Most data suggests it is under diagnosed.
Especially in women, like by a lot.
It's the left-handedness chart all over again.
I was diagnosed in my late 50's. It was a complicated process because there is another mental health co-morbidity that shares some traits.
After going through the more than a year long process, we are working on dialing in the meds.
One of the challenges for diagnosis is that the attention economy is shortening a lot of people's attention span, causing many people to feel that they have ADHD, and diverting resources from diagnosing people who actually have ADHD. Not saying that the issue shouldn't be addressed.
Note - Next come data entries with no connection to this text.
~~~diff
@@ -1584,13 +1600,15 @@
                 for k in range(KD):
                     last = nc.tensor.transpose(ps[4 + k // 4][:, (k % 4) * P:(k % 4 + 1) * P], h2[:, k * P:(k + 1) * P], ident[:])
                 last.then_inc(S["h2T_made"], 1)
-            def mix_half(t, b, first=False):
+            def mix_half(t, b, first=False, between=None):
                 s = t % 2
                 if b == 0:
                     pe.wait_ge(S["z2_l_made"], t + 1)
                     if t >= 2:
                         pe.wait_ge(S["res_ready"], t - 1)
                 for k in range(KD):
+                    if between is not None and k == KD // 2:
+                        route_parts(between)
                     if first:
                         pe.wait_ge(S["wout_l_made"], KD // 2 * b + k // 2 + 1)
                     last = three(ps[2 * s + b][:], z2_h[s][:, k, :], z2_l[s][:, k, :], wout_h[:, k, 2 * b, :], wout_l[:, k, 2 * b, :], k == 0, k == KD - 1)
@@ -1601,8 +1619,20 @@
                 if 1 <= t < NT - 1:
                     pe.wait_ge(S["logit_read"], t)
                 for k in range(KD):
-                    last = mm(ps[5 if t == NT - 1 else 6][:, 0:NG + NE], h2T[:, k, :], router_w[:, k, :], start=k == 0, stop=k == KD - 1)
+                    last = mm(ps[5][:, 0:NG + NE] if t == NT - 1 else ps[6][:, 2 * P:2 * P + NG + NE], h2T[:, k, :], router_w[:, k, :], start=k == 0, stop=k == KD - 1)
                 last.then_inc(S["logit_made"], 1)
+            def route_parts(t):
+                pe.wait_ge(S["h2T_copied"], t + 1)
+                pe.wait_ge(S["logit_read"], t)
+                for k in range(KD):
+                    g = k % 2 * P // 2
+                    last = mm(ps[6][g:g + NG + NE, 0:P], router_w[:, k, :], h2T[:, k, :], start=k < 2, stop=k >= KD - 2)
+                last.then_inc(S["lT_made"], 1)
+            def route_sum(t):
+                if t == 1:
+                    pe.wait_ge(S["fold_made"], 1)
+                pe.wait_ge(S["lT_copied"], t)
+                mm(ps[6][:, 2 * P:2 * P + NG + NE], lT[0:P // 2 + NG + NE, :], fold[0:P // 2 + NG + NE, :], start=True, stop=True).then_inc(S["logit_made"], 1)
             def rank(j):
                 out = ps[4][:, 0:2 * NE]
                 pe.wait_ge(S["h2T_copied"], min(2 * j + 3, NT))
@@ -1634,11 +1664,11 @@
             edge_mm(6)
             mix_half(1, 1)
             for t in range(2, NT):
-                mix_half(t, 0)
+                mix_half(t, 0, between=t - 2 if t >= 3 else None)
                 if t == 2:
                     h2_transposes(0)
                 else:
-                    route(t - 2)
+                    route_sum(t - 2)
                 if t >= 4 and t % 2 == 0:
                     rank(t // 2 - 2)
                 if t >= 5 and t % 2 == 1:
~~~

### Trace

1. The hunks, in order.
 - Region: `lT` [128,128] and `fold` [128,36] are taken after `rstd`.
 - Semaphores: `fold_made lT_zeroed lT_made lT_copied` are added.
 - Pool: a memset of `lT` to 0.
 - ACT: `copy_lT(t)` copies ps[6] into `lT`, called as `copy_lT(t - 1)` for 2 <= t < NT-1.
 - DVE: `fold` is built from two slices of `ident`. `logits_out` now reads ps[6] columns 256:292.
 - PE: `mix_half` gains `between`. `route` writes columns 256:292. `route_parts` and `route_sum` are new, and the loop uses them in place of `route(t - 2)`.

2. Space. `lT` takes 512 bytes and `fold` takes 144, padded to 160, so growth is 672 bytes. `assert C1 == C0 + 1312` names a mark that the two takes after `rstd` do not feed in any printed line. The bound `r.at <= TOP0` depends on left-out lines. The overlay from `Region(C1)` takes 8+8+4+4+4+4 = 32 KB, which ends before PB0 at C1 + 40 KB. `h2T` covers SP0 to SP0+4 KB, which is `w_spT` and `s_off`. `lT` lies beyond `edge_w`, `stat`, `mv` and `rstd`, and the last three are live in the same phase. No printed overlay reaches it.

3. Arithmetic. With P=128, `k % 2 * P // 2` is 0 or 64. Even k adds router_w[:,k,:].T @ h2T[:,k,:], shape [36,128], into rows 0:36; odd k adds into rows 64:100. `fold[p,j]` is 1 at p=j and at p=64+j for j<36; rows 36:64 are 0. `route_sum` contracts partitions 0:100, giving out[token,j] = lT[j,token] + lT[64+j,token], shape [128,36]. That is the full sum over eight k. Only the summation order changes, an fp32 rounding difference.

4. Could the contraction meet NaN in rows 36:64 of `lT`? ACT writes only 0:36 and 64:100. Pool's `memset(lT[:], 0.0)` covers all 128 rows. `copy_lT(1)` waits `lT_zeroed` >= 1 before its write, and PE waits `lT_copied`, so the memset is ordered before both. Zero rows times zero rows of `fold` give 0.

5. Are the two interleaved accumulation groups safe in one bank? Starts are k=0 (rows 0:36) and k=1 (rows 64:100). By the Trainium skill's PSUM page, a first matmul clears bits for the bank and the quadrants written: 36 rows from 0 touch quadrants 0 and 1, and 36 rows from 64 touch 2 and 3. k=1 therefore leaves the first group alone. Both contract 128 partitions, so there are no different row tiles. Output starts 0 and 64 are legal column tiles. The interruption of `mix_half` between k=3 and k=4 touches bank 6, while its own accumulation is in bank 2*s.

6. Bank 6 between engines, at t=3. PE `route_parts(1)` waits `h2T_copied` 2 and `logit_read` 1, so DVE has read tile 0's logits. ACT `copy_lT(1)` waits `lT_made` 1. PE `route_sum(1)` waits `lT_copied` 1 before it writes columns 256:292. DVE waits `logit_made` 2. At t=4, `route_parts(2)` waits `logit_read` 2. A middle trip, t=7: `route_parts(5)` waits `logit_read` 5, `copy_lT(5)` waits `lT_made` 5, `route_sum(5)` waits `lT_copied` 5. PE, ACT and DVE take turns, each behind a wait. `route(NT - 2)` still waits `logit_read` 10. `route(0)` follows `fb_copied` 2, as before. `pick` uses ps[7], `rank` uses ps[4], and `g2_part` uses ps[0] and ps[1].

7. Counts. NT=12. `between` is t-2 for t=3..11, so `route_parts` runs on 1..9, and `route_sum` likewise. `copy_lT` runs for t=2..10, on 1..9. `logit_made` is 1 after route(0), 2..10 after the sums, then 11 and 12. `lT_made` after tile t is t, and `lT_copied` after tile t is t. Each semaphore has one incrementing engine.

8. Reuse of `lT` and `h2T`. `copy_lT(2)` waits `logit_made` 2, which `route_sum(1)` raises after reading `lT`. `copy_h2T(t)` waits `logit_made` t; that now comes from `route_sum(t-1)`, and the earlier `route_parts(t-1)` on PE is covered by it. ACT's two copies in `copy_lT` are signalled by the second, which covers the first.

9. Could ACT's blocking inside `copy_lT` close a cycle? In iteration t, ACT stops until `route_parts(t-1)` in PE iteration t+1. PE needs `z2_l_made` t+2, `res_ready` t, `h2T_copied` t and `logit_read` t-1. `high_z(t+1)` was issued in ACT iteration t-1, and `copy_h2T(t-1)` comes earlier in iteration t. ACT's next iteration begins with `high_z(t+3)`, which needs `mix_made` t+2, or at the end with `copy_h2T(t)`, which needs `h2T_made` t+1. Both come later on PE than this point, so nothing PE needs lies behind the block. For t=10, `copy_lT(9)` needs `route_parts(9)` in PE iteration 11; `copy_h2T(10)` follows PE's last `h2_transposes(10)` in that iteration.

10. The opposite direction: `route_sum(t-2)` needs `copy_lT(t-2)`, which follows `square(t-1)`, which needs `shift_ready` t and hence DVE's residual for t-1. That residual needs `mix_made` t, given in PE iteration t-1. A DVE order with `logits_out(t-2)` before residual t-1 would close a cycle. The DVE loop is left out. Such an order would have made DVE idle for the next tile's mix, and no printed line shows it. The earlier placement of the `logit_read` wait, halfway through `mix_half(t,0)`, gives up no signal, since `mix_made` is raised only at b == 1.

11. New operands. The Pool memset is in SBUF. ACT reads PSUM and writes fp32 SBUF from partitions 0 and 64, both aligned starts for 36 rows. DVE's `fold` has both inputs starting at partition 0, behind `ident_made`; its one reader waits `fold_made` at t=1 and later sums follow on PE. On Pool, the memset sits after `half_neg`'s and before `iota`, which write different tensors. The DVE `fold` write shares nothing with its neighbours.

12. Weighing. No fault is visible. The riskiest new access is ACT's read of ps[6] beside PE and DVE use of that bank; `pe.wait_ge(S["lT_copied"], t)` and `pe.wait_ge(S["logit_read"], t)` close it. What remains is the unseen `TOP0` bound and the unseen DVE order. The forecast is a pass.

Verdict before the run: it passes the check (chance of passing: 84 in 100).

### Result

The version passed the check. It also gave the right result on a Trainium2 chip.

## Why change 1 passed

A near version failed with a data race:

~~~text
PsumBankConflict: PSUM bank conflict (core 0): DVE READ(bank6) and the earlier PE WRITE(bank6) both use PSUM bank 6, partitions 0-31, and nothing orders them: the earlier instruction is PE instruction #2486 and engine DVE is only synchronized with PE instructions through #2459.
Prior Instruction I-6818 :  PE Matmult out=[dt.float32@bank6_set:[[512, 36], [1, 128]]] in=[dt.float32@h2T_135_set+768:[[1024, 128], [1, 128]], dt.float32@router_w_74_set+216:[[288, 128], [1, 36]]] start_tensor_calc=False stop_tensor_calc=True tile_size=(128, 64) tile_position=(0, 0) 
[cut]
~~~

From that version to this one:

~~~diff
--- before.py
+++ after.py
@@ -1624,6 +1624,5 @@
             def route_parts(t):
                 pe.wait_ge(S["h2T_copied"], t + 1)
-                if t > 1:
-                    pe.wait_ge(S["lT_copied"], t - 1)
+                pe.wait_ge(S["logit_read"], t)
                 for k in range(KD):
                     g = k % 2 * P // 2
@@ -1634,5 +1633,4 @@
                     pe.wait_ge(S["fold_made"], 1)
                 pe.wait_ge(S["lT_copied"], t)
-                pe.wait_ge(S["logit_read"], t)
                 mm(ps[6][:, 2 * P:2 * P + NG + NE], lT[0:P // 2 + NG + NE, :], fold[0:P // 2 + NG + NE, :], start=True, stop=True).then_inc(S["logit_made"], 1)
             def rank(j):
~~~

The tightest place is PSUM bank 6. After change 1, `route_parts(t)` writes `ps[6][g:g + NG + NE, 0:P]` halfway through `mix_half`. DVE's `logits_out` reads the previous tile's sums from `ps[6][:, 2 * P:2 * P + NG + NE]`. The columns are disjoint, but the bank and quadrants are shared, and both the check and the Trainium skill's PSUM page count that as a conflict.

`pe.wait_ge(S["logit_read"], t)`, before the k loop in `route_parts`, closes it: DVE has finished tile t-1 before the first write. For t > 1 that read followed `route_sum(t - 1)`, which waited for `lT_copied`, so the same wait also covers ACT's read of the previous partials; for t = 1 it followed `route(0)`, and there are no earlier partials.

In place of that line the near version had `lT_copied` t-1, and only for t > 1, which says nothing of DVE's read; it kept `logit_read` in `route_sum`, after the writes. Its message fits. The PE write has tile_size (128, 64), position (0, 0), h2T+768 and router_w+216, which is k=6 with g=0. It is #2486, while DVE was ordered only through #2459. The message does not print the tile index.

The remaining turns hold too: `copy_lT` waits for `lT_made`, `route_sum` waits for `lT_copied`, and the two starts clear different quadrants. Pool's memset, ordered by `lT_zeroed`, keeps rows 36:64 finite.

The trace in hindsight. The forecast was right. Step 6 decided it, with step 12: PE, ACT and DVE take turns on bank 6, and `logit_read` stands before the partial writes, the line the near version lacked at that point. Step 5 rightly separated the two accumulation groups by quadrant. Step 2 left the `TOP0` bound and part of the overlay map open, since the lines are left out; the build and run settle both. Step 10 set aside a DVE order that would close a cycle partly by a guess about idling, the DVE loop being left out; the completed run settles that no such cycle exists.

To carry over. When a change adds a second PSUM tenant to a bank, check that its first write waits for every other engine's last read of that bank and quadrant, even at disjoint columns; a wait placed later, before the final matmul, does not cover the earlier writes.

The combination of these factors, and the rather long and complicated process of a proper diagnosis is a challenge.
Why is there never any nuance in these discussions? We can both believe that under-diagnosis occurs, and that over-diagnosis occurs. 20% of all pupils in the UK are now classified as so disabled that they require specialised assistance. "SEND" assistance for this can range from free taxi services to and from school (which recently reached £1.2 billion), to support payments, to special assistants in school. The number of ECHP students (those with the highest needs) increasing by 71%, from 253,679 in 2018 to 434,354 in 2024. SEND spending is out of control.
So what happened, exactly? The average child disability rate in Europe is 4.6%. How did the UK end up with 20%? Did the UK suffer a catastrophic nuclear event? A war? Famine? None of the above. It is clear that categorisation has become EXTREMELY loose over time on average. This does not mean that there are not children who are struggling to get diagnosed with ADHD. However ADHD and autism are a spectrum disorder. It is not binary. The UK has drawn the line far closer to the normal side of the spectrum than any other nation on Earth. If costs continue to rise at this rate, it risks destabilising the entire health system. Public sentiment will shift, and we risk undermining children getting any diagnosis at all.
IMHO, this requires at least two tactics at the same time. 1) Invest sufficiently into diagnosis resources. Stringing parents and children along for years while they wait in the system can make the issue much worse than it needs to be. 2) Draw the diagnostic line closer to where the rest of Europe does it. This will mean far fewer children are diagnosed with disabilities, but those who genuinely have a disability are treated much faster and actually receive the resources they need.